二、cka考綱(v1.18,九月份會升到v1.19)
網絡11% ,存儲7%, 安全12%,集群維護11%,故障排除10%,核心概念19%,安裝、配置和驗證 12%,日志&監控5%,應用程序聲明周期管理8%,調度5%
三、備考過程
今年5月份,Linux基金會聯合CNCF推出cka和ckad報考7折優惠。原價2088RMB的報考費一下子變成了1461.60RMB。抓住這個機會在5月末前上了車。之后在各地“救火”過程中,時斷時續地看《每天5分鍾玩轉kubernetes》和聽極客時間張磊老師的《深入剖析kubernetes》的課程加深理解,然后就是在github上找cka的真題練手。
四、考試預約
預約考試的網址:https://portal.linuxfoundation.org/portal,登錄該網站,選擇要考試的時間,會匹配最近可用的相關時間。
五、考試注意事項
- 疫情期間,線下考試中心暫時關閉。老外監考,有什么不懂直接問,中英文都沒問題,考官超耐心的
- 需要英文證件,身份證+信用卡,最好用護照。(我沒辦護照,用了港澳通行證和Visa信用卡,跟考官解釋了下放行了)
- 看官網消息,9月份考題更新,時間會從3個小時縮短為2小時,考試重點會偏移,最好在8月底前考過
- 預約時間最好是早上,網絡穩定,只有參加國外考試,才知道有把好梯子是多么重要
- 任務管理器的應用程序只能有chrome一個程序,梯子可以在后台一直掛着,我用的梯子直連老美洛杉磯機房的線路 (希望老美正在醞釀的凈網行動"流產" ^_^)

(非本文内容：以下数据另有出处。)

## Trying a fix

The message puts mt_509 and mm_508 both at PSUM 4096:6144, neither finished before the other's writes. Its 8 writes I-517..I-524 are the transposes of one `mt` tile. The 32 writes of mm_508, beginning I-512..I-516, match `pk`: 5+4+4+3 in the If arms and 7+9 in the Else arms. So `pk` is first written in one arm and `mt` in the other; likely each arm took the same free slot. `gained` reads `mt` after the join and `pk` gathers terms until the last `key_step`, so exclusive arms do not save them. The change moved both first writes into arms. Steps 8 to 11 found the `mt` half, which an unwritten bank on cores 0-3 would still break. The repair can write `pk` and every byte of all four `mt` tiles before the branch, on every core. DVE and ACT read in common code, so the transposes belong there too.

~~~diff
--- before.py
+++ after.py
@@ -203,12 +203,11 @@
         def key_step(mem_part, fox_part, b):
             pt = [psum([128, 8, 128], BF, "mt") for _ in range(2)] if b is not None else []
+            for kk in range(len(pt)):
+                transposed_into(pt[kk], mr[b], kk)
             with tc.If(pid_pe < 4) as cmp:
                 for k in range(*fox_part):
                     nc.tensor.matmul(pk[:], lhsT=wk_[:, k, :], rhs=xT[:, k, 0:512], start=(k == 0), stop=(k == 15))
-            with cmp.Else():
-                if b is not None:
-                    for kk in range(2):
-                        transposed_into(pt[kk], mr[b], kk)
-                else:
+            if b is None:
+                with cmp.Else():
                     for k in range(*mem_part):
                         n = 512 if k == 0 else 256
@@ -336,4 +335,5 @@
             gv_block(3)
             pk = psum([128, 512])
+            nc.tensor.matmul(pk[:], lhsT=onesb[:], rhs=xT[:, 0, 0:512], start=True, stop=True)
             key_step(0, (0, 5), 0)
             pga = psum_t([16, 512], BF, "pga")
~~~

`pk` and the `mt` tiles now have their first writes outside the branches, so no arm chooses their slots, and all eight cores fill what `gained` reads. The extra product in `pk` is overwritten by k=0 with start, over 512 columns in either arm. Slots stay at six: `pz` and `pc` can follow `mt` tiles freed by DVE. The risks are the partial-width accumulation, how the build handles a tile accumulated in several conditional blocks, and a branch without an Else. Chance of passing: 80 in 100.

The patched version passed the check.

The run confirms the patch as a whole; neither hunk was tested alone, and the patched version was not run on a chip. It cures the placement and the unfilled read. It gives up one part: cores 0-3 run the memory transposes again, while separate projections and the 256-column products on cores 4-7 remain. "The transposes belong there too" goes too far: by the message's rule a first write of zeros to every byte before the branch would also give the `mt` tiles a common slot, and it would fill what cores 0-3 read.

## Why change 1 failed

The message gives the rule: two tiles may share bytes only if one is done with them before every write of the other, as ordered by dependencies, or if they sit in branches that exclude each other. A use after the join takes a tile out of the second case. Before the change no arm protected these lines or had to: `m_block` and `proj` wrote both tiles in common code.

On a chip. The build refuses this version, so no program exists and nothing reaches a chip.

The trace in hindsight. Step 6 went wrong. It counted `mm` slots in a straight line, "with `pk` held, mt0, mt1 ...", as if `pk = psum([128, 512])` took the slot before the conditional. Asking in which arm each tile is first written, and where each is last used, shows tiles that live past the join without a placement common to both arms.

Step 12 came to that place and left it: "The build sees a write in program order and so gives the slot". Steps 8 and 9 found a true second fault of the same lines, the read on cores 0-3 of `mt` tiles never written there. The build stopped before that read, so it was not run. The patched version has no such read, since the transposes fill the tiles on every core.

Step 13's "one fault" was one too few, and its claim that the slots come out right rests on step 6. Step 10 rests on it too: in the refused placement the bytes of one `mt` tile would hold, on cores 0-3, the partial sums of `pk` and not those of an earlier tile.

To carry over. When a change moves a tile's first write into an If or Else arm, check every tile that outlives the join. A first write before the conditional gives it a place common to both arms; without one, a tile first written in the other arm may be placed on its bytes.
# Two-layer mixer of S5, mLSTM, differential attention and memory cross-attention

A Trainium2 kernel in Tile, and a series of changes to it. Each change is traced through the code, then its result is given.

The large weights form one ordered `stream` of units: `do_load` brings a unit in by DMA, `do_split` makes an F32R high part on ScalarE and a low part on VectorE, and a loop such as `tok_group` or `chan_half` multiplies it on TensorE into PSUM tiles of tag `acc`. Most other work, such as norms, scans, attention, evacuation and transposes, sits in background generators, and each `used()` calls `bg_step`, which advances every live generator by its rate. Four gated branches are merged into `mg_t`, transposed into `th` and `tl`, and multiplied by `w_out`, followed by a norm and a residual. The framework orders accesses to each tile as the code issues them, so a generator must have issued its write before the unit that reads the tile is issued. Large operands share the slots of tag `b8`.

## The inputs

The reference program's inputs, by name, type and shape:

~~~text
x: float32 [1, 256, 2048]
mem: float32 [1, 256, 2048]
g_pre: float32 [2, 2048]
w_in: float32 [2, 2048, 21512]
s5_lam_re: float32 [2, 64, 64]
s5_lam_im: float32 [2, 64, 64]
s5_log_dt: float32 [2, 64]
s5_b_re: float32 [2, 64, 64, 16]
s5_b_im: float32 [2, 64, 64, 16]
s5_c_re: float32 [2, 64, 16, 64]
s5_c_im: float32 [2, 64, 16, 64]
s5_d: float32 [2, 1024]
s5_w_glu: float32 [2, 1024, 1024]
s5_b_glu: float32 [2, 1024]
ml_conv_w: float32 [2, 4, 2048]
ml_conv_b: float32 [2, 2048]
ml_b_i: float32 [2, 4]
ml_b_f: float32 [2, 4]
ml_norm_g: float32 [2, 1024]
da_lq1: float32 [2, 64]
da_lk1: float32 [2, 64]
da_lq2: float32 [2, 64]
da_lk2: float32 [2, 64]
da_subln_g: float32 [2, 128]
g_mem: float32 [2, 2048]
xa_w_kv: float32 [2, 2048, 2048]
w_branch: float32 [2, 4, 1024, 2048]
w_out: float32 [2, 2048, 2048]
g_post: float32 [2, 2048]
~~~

- 考試只能打開兩個標簽頁,一個psi考試界面和一個kubernetes.io官網的標簽頁,不能出現第三個和官網文檔中的第三方鏈接的標簽頁(有考友打開了wins自帶的記事本,被考官視為違規禁考半小時,心態崩了,直接掛了)
- 平時練習真題的時候,最好能在2小時內完成,不然考試的時候有點懸,考試的終端和note工具並沒有那么好用,響應很慢
- 一定要把考綱中的創建pod、initContainer、secret、daemonsets、deployment等常用的yaml樣式保存到書簽里,考試的時候直接貼出來在上面改就行
- 題目中會有多個k8s集群,大多數題目會固定在一個k8s集群中,少部分會在ik8s、vk8s、bk8s這種集群中
- 一定要注意題目細節,名稱,鏡像,目錄等。建議先粘貼yaml文件,然后根據題目去粘貼更改名稱,命名空間,鏡像,容器名,標簽等,鼠標點一下關鍵字,ctrl+Insert復制,shift+Insert粘貼
- 考試說是3小時,做好4小時不上廁所和不喝水的准備,因為會遇到莫名的斷網和psi國外考官超耐心的檢查備考環境環節
六、八月真題
1、日志 kubectl logs
# Set configuration context $ kubectl config use-context k8s Monitor the logs of Pod foobar and # Extract log lines corresponding to error file-not-found # Write them to /opt/KULM00201/foobar
kubectl logs foobar | grep file-not-found > /opt/KULM00201/foobar
2、輸出排序 --sort-by=.metadata.name
# List all PVs sorted by name saving the full kubectl output to /opt/KUCC0010/my_volumes . # Use kubectl’s own functionally for sorting the output, and do not manipulate it any further.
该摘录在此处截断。